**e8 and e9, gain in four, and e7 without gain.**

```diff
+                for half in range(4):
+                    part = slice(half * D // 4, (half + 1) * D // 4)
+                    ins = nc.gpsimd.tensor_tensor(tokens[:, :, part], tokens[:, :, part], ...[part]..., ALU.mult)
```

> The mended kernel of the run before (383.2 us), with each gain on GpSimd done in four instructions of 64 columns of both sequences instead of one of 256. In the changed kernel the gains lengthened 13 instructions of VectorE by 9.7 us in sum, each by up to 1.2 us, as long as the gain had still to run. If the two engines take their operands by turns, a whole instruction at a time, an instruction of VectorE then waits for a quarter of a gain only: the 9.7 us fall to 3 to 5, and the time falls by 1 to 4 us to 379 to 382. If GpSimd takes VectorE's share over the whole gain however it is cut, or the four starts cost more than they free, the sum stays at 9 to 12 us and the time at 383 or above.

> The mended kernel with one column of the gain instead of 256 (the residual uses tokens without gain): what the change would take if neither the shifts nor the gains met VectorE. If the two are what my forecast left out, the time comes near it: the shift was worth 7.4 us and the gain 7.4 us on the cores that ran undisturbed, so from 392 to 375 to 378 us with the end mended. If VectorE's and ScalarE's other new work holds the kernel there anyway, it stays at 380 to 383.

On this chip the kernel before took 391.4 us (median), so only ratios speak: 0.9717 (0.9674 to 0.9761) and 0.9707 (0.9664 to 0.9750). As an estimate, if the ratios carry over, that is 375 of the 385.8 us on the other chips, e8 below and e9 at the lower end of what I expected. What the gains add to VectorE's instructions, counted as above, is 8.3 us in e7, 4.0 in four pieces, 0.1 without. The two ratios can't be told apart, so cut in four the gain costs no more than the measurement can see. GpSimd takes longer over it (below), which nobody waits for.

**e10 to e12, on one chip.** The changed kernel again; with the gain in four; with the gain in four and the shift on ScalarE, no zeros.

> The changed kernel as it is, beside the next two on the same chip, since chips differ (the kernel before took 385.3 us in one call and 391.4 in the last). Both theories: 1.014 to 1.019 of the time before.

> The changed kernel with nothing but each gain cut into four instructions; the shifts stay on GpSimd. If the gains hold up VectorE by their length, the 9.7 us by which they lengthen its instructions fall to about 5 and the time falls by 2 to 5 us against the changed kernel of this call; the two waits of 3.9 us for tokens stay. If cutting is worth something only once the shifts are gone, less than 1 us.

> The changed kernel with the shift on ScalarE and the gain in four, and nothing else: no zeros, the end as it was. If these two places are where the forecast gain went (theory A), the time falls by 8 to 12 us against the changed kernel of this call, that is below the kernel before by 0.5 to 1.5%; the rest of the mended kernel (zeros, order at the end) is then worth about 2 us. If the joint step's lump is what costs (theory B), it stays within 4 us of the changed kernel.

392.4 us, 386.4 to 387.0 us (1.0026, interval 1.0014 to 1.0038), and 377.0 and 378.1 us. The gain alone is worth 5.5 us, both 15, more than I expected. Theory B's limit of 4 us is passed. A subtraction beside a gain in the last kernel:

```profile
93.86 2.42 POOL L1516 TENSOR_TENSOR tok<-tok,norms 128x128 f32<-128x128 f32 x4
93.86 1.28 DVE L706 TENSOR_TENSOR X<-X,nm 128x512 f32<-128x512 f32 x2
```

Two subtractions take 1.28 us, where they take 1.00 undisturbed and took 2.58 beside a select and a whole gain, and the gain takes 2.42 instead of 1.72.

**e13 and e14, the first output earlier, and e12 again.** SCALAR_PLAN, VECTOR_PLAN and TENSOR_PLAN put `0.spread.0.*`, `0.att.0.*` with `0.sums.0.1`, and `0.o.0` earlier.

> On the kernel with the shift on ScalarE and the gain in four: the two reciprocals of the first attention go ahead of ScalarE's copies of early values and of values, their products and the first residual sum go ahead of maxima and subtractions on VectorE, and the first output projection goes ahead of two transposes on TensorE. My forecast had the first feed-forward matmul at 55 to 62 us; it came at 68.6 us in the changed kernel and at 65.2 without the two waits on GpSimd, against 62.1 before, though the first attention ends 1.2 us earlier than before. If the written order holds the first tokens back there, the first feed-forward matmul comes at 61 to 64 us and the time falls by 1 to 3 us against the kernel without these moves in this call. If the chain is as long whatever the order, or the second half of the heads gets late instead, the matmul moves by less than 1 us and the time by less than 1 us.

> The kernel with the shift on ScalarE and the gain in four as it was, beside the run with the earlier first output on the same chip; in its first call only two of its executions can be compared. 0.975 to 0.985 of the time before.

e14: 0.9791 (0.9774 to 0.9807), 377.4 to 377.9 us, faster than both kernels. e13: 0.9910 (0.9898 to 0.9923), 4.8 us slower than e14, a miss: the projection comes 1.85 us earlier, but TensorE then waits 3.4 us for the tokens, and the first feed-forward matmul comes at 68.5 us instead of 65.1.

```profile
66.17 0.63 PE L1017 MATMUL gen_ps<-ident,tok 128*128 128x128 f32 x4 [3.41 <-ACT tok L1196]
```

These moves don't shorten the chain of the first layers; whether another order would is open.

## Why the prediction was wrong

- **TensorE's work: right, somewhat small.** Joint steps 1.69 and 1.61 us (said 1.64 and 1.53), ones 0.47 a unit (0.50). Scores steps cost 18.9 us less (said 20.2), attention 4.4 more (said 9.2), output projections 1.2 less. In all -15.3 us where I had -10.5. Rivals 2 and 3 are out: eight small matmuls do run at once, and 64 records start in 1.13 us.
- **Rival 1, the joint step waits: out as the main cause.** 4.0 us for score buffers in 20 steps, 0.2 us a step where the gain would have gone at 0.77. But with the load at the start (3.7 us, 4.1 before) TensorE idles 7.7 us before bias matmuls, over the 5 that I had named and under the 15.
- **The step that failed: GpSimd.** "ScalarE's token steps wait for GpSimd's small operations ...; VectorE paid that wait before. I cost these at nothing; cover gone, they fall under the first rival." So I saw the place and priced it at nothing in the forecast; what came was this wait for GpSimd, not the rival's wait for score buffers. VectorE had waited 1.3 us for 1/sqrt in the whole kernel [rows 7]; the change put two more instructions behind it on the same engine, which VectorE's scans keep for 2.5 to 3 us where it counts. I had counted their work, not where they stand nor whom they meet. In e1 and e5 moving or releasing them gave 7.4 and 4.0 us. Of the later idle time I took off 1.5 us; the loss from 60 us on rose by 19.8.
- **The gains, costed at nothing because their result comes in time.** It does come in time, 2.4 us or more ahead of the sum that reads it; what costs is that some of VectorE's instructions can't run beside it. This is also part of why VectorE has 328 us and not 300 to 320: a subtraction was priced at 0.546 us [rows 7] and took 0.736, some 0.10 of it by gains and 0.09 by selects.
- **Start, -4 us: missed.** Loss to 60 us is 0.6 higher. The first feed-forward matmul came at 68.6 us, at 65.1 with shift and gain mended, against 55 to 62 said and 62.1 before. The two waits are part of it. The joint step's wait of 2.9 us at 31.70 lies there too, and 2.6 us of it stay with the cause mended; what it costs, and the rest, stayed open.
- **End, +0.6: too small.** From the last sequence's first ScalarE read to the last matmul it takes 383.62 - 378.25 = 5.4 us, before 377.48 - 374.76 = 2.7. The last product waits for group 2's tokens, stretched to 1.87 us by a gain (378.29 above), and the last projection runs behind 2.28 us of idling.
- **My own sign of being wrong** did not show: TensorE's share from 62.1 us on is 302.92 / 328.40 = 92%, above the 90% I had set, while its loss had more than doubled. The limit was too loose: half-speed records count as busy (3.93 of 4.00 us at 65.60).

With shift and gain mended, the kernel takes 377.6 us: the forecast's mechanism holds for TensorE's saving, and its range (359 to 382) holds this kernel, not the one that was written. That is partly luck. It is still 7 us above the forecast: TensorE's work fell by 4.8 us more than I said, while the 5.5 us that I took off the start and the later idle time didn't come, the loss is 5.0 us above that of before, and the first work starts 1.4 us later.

■ ■ ■ ■

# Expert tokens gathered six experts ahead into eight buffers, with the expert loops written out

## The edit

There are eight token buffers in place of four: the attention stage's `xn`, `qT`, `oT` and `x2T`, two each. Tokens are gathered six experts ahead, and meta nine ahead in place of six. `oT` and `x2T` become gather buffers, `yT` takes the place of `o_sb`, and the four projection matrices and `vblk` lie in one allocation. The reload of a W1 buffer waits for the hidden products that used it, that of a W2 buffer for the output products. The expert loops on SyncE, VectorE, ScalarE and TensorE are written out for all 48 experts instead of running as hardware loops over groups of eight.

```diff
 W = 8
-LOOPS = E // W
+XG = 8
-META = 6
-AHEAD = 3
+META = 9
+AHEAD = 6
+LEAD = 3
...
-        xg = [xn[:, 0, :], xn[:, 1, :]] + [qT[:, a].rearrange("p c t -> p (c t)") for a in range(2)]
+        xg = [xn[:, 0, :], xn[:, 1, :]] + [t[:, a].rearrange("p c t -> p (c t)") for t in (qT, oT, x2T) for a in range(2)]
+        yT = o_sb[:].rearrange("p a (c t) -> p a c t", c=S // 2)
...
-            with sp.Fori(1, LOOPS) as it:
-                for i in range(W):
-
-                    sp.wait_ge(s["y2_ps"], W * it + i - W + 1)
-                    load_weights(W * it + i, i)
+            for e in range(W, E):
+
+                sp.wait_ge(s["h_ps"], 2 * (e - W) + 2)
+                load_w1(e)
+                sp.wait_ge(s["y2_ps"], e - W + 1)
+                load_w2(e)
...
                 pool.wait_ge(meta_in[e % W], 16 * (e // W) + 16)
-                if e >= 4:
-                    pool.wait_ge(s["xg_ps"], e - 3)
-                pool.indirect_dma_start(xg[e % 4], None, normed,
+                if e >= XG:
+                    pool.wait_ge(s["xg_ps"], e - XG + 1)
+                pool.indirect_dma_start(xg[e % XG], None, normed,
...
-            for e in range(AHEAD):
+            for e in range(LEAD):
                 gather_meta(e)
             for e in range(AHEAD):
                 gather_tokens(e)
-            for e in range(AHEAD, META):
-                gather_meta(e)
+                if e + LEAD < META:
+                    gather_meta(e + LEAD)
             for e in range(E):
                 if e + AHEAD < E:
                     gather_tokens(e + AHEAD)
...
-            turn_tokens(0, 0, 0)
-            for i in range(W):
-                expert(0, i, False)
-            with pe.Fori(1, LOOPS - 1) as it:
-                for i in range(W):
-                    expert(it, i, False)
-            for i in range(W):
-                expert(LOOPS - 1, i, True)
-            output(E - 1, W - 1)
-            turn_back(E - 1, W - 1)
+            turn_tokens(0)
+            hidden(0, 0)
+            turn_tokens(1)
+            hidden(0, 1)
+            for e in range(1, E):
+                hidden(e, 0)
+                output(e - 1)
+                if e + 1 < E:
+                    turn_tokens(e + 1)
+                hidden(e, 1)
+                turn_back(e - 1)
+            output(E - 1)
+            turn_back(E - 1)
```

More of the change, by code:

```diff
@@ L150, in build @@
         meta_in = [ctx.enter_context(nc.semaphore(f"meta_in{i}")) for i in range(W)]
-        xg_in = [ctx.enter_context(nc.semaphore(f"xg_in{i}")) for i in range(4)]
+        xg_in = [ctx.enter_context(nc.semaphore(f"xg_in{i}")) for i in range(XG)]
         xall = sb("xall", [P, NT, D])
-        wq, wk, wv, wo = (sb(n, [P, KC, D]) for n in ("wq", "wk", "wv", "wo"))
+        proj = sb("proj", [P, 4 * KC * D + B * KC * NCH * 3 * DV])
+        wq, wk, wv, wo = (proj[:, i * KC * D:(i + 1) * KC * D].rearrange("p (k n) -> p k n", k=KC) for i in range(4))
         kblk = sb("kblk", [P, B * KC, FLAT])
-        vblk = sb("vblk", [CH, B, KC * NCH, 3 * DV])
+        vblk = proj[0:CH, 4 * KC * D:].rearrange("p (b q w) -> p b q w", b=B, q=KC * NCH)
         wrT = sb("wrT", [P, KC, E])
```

■ ■ ■ ■

» **Your task**
Show each line from the listing above that includes the word "semaphore".

» **Response box**
         meta_in = [ctx.enter_context(nc.semaphore(f"meta_in{i}")) for i in range(W)]
-        xg_in = [ctx.enter_context(nc.semaphore(f"xg_in{i}")) for i in range(4)]
+        xg_in = [ctx.enter_context(nc.semaphore(f"xg_in{i}")) for i in range(XG)]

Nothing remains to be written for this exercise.